После ужина дядя Федя долго сидел на ступеньке крыльца, дымил папиросой и расспрашивал Гошку о работе. Юлька и Люська сидели рядом, слушали. Потом дядя Федя придавил окурок каблуком, встал.
— Спать-то давно пора уже, — сказал он. — Пошли-ка, Людмила.
— Спа-ать, — протянула Люська недовольно. — Они вон сидеть будут, а я…
— Люська, хворостину возьму!
— Во! Чуть что — хворостину.
Вздохнула и неохотно поплелась вслед за отцом.
— Бедовая девчонка! — улыбнулся вслед ей Гошка.
— Бедовая, — кивнула Юлька. — А ты… ко мне приехал? Да?
— Я — за тобой. — Гошка чуть помолчал: — Ехать надо, Юля, я повестку привез… В суд!
Как от близкого удара грома вздрогнула Юлька, вскочила с места.
— Когда? — чуть слышно спросила она.
— Завтра.
— Нет, — зашептала Юлька. — Нельзя завтра, я не могу, я не готова.
— Надо, Юля! — И Гошка встал рядом с ней.
— Но разве нельзя потом? Разве нельзя?..
— Нельзя! — твердо сказал Гошка. — Надо, понимаешь? Ты же сама говорила… Ты все правильно говорила. И нельзя их бояться. Завтра мы едем.
Был сейчас Гошка совсем не таким, каким знала его Юлька в школе. И в фигуре его — длинной и нескладной — не было знакомой скованности, и глаза смотрели уверенно и спокойно. И эта уверенность потихоньку передавалась ей.

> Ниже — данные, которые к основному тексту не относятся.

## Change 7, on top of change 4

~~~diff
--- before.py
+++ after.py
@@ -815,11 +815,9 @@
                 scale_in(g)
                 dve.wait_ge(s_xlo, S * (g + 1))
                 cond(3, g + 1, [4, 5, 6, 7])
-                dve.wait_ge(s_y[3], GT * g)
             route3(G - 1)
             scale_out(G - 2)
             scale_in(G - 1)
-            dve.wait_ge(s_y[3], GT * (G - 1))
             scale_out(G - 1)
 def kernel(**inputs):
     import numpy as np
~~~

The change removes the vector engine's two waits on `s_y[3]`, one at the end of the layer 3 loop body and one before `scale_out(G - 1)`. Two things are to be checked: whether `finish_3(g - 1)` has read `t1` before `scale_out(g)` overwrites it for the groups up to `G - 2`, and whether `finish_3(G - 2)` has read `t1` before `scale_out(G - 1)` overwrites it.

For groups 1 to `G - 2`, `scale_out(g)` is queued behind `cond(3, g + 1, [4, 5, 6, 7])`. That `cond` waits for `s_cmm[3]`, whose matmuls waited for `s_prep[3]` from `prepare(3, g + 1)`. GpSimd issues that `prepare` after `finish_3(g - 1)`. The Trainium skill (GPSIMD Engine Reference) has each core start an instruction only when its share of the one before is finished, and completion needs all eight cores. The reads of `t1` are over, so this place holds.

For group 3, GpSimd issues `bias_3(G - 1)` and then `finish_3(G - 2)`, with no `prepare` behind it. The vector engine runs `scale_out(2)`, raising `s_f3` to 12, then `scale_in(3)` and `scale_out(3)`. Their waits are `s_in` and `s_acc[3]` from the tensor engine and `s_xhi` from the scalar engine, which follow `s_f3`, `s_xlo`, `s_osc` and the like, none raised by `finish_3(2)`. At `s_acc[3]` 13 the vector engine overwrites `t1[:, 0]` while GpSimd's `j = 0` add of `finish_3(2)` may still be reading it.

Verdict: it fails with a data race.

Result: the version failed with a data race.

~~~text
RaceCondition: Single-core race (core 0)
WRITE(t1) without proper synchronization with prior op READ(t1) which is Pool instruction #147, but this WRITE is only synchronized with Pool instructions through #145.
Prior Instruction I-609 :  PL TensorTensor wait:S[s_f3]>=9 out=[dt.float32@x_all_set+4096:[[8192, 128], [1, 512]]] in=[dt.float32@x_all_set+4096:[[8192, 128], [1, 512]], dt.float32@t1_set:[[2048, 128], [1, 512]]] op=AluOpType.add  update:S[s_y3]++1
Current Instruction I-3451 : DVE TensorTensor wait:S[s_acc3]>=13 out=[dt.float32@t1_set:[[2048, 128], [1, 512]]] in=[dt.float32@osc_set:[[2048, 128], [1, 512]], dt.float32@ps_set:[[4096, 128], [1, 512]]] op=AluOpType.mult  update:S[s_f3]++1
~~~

А по ночному звездному небу, спеша от тучки к тучке, бежал торопливо рог луны. Вот он вынырнул из маленького облачка, переплыл к большому, зацепил его нижним краем за бок и пошел, поехал по нему.
И неожиданно Юльке показалось, что не тучки бегут по небу, а вся земля сдвинулась с места и побежала, закрутилась, а тучки стоят на месте. Голова закружилась, — поняла она, торопливо нащупала Гошкину руку и оперлась на нее. Гошка сжал маленькую Юлькину ладонь, другой рукой взял чуть повыше локтя.
— Ничего, — сказал он. — Все в норме. Ты держись!
— Держусь, — прошептала Юлька, чувствуя по-мужски твердую, сильную, холодноватую ладонь Гошки.
— А я вижу, а я вижу, — раздался сзади радостный Люськин голос. Юлька не отстранилась.
— Иди сюда, Люська, — позвала она.
— Очень нужно, — ответила Люська, но уже через мгновение рядом сверкнули ее черные глаза. — Ну чего тебе?
— Побудь с нами.
— Где двое, там третий лишний, — сообщила Люська, с отчаянным любопытством заглядывая в Юлькины глаза и, конечно, никуда не уходя. — Тебе хорошо так?
— Хорошо, — призналась Юлька.
— Ну во-от! — разочарованно протянула Люська. — Только-только подружишься с кем, а тебе уже мешают. И чего ты сюда приперся?
Никто ей не ответил. А месяц все плыл и плыл от тучки к тучке, то пронизывая их насквозь, то цепляя своими острыми краями, но шум от этих небесных схваток на землю не доходил. Над землею висела тишина.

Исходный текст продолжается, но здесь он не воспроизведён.